### What to do:
Give back all of the data verbatim.

══ Data ══

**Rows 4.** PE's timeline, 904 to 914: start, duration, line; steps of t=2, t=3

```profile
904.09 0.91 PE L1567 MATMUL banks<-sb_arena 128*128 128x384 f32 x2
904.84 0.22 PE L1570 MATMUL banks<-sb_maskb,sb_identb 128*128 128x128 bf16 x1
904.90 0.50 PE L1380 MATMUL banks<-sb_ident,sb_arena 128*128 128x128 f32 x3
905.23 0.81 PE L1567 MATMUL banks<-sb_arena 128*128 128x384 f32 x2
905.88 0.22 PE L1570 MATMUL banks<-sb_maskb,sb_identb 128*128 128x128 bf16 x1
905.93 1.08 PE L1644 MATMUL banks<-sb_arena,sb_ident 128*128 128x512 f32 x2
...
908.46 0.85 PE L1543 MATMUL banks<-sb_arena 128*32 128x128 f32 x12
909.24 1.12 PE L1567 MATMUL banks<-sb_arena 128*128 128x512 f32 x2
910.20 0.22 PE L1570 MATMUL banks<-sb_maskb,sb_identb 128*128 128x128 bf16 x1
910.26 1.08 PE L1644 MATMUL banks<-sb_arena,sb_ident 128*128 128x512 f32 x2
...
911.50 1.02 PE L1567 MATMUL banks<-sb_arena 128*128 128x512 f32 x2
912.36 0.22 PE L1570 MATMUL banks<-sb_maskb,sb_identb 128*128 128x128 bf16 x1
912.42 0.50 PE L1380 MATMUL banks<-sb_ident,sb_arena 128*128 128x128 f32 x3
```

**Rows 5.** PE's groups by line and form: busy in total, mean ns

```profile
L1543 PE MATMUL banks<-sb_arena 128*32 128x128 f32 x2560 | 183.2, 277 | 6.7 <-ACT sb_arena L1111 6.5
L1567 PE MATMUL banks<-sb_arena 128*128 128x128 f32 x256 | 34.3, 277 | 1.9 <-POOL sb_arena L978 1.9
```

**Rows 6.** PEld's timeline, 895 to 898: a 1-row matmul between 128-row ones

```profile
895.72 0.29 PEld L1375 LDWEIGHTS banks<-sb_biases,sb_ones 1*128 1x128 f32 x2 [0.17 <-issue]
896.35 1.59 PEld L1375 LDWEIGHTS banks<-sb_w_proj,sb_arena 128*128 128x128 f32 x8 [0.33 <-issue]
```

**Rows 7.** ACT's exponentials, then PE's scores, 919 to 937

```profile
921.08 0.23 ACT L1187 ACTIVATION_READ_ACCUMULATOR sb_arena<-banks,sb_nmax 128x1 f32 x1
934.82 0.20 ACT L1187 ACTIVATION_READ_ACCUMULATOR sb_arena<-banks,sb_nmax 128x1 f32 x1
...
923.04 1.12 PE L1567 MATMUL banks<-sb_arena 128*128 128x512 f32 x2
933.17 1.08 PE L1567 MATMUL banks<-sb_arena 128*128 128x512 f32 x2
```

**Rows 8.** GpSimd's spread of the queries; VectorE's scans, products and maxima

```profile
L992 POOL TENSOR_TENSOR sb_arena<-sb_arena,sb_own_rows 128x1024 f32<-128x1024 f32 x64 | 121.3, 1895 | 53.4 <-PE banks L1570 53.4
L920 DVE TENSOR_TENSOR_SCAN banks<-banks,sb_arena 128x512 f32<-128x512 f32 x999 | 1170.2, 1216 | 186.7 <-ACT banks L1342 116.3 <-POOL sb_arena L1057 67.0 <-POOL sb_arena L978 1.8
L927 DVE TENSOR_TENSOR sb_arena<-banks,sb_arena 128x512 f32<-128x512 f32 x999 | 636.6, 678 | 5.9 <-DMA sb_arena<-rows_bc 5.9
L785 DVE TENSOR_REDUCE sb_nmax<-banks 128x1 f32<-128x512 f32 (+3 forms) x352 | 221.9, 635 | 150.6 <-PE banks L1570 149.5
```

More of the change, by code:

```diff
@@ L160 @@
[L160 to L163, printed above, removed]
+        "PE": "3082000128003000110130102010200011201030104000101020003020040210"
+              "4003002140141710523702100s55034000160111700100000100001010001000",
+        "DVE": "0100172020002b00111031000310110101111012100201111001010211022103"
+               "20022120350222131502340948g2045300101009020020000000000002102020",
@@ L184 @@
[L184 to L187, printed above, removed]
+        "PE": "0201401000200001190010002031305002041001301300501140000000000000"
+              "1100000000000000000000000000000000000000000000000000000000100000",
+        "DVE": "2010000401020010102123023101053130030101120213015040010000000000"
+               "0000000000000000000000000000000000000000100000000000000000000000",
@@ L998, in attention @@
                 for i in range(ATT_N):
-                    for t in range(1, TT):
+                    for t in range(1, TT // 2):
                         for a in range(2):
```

═══

### Reply to the task:
**Rows 4.** PE's timeline, 904 to 914: start, duration, line; steps of t=2, t=3

```profile
904.09 0.91 PE L1567 MATMUL banks<-sb_arena 128*128 128x384 f32 x2
904.84 0.22 PE L1570 MATMUL banks<-sb_maskb,sb_identb 128*128 128x128 bf16 x1
904.90 0.50 PE L1380 MATMUL banks<-sb_ident,sb_arena 128*128 128x128 f32 x3
905.23 0.81 PE L1567 MATMUL banks<-sb_arena 128*128 128x384 f32 x2
905.88 0.22 PE L1570 MATMUL banks<-sb_maskb,sb_identb 128*128 128x128 bf16 x1
905.93 1.08 PE L1644 MATMUL banks<-sb_arena,sb_ident 128*128 128x512 f32 x2
...
908.46 0.85 PE L1543 MATMUL banks<-sb_arena 128*32 128x128 f32 x12
909.24 1.12 PE L1567 MATMUL banks<-sb_arena 128*128 128x512 f32 x2
910.20 0.22 PE L1570 MATMUL banks<-sb_maskb,sb_identb 128*128 128x128 bf16 x1
910.26 1.08 PE L1644 MATMUL banks<-sb_arena,sb_ident 128*128 128x512 f32 x2
...
911.50 1.02 PE L1567 MATMUL banks<-sb_arena 128*128 128x512 f32 x2
912.36 0.22 PE L1570 MATMUL banks<-sb_maskb,sb_identb 128*128 128x128 bf16 x1
912.42 0.50 PE L1380 MATMUL banks<-sb_ident,sb_arena 128*128 128x128 f32 x3
```

**Rows 5.** PE's groups by line and form: busy in total, mean ns

```profile
L1543 PE MATMUL banks<-sb_arena 128*32 128x128 f32 x2560 | 183.2, 277 | 6.7 <-ACT sb_arena L1111 6.5
L1567 PE MATMUL banks<-sb_arena 128*128 128x128 f32 x256 | 34.3, 277 | 1.9 <-POOL sb_arena L978 1.9
```

**Rows 6.** PEld's timeline, 895 to 898: a 1-row matmul between 128-row ones

```profile
895.72 0.29 PEld L1375 LDWEIGHTS banks<-sb_biases,sb_ones 1*128 1x128 f32 x2 [0.17 <-issue]
896.35 1.59 PEld L1375 LDWEIGHTS banks<-sb_w_proj,sb_arena 128*128 128x128 f32 x8 [0.33 <-issue]
```

**Rows 7.** ACT's exponentials, then PE's scores, 919 to 937

```profile
921.08 0.23 ACT L1187 ACTIVATION_READ_ACCUMULATOR sb_arena<-banks,sb_nmax 128x1 f32 x1
934.82 0.20 ACT L1187 ACTIVATION_READ_ACCUMULATOR sb_arena<-banks,sb_nmax 128x1 f32 x1
...
923.04 1.12 PE L1567 MATMUL banks<-sb_arena 128*128 128x512 f32 x2
933.17 1.08 PE L1567 MATMUL banks<-sb_arena 128*128 128x512 f32 x2
```

**Rows 8.** GpSimd's spread of the queries; VectorE's scans, products and maxima

```profile
L992 POOL TENSOR_TENSOR sb_arena<-sb_arena,sb_own_rows 128x1024 f32<-128x1024 f32 x64 | 121.3, 1895 | 53.4 <-PE banks L1570 53.4
L920 DVE TENSOR_TENSOR_SCAN banks<-banks,sb_arena 128x512 f32<-128x512 f32 x999 | 1170.2, 1216 | 186.7 <-ACT banks L1342 116.3 <-POOL sb_arena L1057 67.0 <-POOL sb_arena L978 1.8
L927 DVE TENSOR_TENSOR sb_arena<-banks,sb_arena 128x512 f32<-128x512 f32 x999 | 636.6, 678 | 5.9 <-DMA sb_arena<-rows_bc 5.9
L785 DVE TENSOR_REDUCE sb_nmax<-banks 128x1 f32<-128x512 f32 (+3 forms) x352 | 221.9, 635 | 150.6 <-PE banks L1570 149.5
```

More of the change, by code:

```diff
@@ L160 @@
[L160 to L163, printed above, removed]
+        "PE": "3082000128003000110130102010200011201030104000101020003020040210"
+              "4003002140141710523702100s55034000160111700100000100001010001000",
+        "DVE": "0100172020002b00111031000310110101111012100201111001010211022103"
+               "20022120350222131502340948g2045300101009020020000000000002102020",
@@ L184 @@
[L184 to L187, printed above, removed]
+        "PE": "0201401000200001190010002031305002041001301300501140000000000000"
+              "1100000000000000000000000000000000000000000000000000000000100000",
+        "DVE": "2010000401020010102123023101053130030101120213015040010000000000"
+               "0000000000000000000000000000000000000000100000000000000000000000",
@@ L998, in attention @@
                 for i in range(ATT_N):
-                    for t in range(1, TT):
+                    for t in range(1, TT // 2):
                         for a in range(2):
```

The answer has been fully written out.